- Born: Esther de Mézerville Ossaye 29 April 1885 Guatemala
- Died: 1971 San José, Costa Rica
- Occupations: teacher, rights activist
- Years active: 1907–1950

= Esther de Mézerville =

Guatemalan teacher, feminist, suffragette, and activist (1885–1971)

Esther de Mézerville Ossaye (29 April 1885 - 1971) was a Guatemalan teacher, feminist, suffragette and activist who worked to help women obtain the vote in Costa Rica.

==Biography==
Esther de Mézerville Ossaye was born in Guatemala on 29 April 1885 to French immigrant father, Émile de Mézerville Coupé and his Canadian-born wife, Noémie Ossaye Millelot. When her father died, Esther's mother immigrated with her children to Costa Rica in 1898. As a young girl, she traveled and was educated in France, Belgium and Switzerland.

In 1907, she returned to Costa Rica and began teaching French in San José, Costa Rica. In 1908, she became the principal of the Escuela Superior de Niñas for seven years and in 1917 was appointed Technical Inspector of Schools for San José. She was active in the 1919 movement against the labor policies of President Federico Tinoco Granados, which culminated in a teacher's strike and the teachers setting fire to La Información, the government newspaper office.

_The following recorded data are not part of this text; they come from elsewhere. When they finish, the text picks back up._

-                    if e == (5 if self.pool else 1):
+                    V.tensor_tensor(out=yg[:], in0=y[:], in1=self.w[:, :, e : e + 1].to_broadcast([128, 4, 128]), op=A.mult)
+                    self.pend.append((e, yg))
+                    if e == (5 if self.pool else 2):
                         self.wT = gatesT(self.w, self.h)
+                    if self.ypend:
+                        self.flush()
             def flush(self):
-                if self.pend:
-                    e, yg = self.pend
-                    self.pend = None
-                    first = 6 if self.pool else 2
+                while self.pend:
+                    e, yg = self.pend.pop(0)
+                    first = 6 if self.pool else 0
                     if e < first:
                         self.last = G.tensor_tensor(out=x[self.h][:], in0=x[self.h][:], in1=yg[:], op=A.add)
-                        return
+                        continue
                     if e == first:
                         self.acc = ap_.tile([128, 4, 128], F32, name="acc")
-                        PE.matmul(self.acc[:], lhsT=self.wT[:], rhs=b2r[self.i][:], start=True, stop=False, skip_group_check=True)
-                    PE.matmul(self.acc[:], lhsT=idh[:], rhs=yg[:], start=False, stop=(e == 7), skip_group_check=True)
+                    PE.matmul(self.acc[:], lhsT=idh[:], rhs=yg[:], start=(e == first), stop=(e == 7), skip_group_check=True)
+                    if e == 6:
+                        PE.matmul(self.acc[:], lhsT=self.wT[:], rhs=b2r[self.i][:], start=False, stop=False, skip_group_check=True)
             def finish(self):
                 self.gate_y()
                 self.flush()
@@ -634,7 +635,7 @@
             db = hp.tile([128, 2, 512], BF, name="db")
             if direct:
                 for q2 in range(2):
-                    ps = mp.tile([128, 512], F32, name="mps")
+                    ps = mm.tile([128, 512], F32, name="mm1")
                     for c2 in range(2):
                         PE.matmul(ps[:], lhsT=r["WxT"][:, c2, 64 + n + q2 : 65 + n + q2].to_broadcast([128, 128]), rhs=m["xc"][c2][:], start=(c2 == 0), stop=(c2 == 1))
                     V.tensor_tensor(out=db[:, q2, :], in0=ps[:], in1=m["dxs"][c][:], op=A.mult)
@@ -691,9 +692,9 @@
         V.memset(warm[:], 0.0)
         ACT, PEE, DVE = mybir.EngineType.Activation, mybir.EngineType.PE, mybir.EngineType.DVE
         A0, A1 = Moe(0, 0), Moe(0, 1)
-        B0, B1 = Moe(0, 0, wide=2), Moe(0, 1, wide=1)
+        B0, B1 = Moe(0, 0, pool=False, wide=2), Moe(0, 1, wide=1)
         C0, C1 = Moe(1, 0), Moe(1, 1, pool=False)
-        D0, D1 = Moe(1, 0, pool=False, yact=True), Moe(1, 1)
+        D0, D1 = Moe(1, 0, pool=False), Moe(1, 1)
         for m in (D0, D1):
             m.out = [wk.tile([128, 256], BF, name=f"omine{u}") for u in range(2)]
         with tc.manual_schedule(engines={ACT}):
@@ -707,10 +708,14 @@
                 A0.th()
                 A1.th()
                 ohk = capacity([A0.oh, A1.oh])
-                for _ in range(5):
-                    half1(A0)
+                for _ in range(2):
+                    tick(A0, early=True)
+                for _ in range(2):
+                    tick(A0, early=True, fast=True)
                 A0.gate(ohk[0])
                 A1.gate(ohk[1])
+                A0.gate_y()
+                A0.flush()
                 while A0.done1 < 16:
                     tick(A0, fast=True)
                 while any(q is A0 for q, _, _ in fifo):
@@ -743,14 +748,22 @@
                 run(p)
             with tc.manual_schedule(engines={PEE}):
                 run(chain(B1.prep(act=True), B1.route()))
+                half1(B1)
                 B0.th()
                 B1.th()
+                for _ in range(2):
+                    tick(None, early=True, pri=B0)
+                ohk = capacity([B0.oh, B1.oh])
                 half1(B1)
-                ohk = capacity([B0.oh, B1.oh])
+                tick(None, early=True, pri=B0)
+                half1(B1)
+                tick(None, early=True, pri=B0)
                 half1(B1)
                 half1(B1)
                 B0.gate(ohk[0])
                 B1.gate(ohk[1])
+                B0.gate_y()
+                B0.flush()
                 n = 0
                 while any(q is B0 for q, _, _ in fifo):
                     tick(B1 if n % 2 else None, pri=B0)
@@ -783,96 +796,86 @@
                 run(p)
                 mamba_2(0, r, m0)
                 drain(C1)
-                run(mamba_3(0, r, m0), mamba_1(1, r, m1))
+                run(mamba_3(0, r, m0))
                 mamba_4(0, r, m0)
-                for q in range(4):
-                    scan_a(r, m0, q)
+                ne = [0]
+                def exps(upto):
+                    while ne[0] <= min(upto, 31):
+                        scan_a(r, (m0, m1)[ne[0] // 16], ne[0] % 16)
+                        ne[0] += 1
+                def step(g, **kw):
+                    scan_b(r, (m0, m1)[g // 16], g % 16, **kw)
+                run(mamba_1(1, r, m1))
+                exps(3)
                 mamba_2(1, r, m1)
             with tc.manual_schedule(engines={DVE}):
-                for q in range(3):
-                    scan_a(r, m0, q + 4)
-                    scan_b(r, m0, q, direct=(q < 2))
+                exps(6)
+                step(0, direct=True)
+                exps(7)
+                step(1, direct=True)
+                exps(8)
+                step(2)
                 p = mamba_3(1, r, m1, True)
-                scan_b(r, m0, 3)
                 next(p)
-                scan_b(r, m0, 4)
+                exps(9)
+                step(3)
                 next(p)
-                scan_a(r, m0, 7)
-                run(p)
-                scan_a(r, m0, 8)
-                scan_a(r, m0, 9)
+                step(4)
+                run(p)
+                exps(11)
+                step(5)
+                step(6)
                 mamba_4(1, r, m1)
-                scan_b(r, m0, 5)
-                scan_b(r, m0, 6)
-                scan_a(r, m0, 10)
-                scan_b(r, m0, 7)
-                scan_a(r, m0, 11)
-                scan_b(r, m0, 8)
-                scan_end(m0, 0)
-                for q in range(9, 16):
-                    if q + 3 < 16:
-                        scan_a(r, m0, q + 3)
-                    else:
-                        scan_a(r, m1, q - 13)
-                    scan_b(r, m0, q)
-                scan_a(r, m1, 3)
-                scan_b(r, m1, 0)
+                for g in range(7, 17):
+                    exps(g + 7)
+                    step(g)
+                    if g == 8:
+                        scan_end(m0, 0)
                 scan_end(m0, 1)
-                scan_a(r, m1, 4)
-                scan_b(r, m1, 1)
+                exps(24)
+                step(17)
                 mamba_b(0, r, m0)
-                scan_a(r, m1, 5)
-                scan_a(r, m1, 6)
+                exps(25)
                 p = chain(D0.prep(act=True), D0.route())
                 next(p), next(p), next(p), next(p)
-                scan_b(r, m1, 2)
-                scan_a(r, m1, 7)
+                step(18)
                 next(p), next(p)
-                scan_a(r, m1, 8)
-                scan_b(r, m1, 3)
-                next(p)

The strike, led by Ángela Acuña Braun included teachers like and Matilde Carranza, Ana Rosa Chacón, Lilia González, Carmen Lyra, Victoria Madrigal, Vitalia Madrigal, María Ortiz, Teodora Ortiz, Ester Silva and Andrea Venegas.

After the Tinoco dictatorship was toppled, she was appointed as director, in 1922, of the Colegio Superior de Señoritas and the following year joined with Acuña in founding the Liga Feminista Costarricense (LFC), first feminist organization in Costa Rica. She became the organization's vice president and helped spearhead the long struggle for suffrage in Costa Rica. De Mezerville resigned the post as school director in 1926 and embarked on a European and North African tour including Algeria, French Morocco, France, Italy and Spain. Returning, in 1931, she joined again with Acuña in presenting an amendment to the legislature for granting women the right to vote.

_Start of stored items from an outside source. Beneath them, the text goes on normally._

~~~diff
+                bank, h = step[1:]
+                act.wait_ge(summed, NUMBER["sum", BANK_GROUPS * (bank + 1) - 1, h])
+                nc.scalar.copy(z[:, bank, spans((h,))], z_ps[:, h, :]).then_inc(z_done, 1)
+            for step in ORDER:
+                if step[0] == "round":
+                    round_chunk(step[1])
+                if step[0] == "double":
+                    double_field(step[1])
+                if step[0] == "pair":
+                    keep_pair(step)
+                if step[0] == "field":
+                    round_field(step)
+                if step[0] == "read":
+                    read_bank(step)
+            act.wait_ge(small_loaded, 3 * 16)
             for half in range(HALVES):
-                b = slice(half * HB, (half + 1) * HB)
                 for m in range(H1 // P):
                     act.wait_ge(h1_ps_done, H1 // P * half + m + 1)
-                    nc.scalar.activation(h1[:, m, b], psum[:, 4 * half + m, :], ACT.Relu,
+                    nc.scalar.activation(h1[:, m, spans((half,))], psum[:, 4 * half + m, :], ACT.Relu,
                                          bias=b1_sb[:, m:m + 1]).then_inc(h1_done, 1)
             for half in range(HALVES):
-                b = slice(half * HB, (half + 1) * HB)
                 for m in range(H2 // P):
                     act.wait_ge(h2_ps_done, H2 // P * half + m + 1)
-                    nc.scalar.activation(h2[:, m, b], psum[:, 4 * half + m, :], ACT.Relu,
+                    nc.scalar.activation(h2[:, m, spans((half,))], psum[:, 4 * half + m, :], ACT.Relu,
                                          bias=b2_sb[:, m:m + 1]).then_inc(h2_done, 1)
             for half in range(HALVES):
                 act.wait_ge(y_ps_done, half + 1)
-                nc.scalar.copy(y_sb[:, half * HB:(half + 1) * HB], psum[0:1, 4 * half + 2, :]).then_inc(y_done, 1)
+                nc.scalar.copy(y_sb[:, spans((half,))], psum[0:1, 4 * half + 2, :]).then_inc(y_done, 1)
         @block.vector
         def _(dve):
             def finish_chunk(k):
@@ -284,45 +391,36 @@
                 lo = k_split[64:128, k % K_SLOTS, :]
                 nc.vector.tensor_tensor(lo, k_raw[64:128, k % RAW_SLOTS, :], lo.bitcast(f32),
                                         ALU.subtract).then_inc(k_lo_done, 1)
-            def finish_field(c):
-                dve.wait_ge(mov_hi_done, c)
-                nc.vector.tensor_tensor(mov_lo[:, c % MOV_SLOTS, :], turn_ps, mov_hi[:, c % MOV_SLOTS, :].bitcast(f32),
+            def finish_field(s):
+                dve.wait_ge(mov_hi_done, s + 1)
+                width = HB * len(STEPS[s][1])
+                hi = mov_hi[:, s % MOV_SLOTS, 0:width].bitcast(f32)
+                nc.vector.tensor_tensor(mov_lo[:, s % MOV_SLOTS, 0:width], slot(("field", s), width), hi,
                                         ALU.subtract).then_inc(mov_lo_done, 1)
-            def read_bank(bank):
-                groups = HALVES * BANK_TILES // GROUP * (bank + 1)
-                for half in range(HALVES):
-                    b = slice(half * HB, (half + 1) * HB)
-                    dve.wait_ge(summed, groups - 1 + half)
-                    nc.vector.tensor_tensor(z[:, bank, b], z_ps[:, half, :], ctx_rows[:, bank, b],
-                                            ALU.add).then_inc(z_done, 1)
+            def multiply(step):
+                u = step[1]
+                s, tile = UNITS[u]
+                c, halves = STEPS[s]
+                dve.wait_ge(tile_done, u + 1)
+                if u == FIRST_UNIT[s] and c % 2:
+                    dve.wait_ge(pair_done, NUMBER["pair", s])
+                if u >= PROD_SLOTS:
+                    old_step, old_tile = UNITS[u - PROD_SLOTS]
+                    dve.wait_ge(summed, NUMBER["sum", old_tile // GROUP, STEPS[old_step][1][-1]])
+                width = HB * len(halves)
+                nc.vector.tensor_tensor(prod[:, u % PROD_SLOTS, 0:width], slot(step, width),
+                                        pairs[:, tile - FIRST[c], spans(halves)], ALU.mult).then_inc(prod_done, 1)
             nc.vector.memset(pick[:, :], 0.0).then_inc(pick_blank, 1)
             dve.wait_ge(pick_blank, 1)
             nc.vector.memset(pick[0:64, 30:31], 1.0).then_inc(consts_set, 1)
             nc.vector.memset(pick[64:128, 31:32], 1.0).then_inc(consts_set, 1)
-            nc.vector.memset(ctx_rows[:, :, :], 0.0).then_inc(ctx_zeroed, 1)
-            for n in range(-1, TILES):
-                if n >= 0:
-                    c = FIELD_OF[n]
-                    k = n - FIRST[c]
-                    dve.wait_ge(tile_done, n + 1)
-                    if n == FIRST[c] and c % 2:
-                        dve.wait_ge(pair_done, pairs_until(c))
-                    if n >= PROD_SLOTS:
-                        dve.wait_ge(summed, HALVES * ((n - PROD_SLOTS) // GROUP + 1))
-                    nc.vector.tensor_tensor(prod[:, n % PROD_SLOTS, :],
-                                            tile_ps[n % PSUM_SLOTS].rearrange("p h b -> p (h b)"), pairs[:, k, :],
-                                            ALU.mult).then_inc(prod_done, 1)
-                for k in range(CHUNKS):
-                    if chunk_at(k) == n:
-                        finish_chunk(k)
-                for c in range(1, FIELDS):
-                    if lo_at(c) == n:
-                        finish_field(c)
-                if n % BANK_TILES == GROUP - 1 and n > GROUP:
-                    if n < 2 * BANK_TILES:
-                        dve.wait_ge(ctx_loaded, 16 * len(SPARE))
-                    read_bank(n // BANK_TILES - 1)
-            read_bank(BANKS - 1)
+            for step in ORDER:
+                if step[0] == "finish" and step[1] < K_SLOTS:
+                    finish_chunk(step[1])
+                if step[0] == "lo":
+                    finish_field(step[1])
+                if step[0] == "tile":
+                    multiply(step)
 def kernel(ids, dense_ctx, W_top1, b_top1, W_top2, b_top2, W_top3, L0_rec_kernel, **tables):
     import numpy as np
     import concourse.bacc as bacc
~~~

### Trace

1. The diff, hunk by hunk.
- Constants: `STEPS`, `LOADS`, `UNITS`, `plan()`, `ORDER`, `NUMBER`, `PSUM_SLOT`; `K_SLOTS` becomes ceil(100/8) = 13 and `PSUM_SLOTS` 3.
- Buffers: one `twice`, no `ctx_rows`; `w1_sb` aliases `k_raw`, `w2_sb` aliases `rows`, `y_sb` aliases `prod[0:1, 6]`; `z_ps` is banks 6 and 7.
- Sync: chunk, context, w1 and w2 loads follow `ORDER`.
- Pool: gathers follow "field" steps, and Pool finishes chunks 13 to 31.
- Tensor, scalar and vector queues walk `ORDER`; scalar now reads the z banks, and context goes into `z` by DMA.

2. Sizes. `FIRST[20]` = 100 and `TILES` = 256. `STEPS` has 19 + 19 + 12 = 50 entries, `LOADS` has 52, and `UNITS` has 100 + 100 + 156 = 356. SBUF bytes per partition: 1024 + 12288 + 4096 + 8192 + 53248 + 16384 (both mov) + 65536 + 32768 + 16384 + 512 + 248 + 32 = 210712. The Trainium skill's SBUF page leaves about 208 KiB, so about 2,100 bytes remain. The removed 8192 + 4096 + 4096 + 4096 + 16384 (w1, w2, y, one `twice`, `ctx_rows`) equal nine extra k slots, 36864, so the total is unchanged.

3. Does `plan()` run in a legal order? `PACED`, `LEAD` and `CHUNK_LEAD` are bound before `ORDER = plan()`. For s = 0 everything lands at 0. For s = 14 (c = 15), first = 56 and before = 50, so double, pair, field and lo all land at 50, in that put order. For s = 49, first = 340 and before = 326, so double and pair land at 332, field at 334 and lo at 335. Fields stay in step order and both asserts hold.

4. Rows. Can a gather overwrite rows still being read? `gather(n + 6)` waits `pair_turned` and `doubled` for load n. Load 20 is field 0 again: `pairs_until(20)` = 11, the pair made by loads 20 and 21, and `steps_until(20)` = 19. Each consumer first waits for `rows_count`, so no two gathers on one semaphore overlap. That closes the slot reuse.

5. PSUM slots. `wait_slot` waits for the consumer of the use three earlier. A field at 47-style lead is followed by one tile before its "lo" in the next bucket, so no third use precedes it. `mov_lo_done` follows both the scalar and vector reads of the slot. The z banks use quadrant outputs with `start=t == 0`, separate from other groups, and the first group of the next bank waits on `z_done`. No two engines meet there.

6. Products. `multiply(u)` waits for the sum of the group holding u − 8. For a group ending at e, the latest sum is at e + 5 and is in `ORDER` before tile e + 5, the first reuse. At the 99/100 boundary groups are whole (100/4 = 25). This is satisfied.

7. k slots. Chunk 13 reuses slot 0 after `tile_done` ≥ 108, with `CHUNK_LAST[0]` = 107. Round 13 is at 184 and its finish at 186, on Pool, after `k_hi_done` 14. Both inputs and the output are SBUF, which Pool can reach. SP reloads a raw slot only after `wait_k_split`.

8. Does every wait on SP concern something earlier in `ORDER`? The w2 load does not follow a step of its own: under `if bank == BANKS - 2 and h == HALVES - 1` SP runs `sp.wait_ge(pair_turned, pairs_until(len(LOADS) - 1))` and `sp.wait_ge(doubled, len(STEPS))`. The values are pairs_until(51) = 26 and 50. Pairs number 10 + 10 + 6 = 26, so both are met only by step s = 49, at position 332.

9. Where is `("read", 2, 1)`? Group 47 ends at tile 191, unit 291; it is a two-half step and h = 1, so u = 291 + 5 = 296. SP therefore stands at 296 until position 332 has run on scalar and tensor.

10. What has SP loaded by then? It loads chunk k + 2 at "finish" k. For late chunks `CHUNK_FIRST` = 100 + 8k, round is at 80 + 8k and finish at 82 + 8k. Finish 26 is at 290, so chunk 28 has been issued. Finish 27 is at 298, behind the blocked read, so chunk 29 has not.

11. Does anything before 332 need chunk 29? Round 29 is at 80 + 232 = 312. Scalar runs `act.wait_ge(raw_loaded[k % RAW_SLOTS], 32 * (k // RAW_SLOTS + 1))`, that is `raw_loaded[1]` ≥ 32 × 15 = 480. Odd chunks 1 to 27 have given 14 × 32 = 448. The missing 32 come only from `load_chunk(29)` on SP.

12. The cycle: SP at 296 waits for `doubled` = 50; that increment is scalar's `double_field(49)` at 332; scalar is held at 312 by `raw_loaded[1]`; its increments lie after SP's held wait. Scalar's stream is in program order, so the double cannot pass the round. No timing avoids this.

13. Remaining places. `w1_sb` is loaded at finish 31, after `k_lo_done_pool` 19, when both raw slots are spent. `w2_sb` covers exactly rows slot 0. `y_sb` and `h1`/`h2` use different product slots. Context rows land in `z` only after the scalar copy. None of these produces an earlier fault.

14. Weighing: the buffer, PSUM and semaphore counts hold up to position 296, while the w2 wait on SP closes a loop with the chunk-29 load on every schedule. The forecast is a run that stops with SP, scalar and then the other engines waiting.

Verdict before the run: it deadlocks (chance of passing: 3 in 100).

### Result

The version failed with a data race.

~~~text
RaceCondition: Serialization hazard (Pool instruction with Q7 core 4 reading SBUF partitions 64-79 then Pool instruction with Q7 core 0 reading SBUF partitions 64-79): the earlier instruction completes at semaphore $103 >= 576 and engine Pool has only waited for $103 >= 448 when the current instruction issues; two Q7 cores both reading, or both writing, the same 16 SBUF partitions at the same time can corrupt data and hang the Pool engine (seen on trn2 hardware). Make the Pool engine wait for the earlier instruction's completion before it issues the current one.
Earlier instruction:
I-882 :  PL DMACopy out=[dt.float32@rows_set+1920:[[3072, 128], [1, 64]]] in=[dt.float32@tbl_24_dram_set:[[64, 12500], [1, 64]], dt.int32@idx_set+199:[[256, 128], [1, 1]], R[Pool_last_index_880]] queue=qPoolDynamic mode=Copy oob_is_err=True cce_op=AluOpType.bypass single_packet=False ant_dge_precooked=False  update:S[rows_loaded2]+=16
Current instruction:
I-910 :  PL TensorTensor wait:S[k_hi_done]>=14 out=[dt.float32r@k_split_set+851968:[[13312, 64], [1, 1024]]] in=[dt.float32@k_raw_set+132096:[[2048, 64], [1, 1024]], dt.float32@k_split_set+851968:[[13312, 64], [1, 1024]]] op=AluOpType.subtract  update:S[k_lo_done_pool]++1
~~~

De Mezerville served on the board and committees of numerous organizations. She was involved in the congress to establish retirement funds for teachers in 1934 and a member of the Committee on Archaeology and Pre-Columbian Art that same year. In the 1940s, she worked with the Anti-Nazi National Front and was a delegate to the Inter-American Peace conference held in Chapultepec, Mexico City in 1945. She served as president of both the White Cross and Red Cross organizations of Costa Rica and in 1948 received a Medal of Merit from the Costa Rican branch of the Red Cross. From 1946 to 1950, she served as the vice president on the Board of the Bank for the National Teaching Association. In 1949, she was selected as "Woman of the Year" by the Costa Rican section of the Unión de Mujeres Americanas.

De Mezerville died in 1971 in San José, Costa Rica.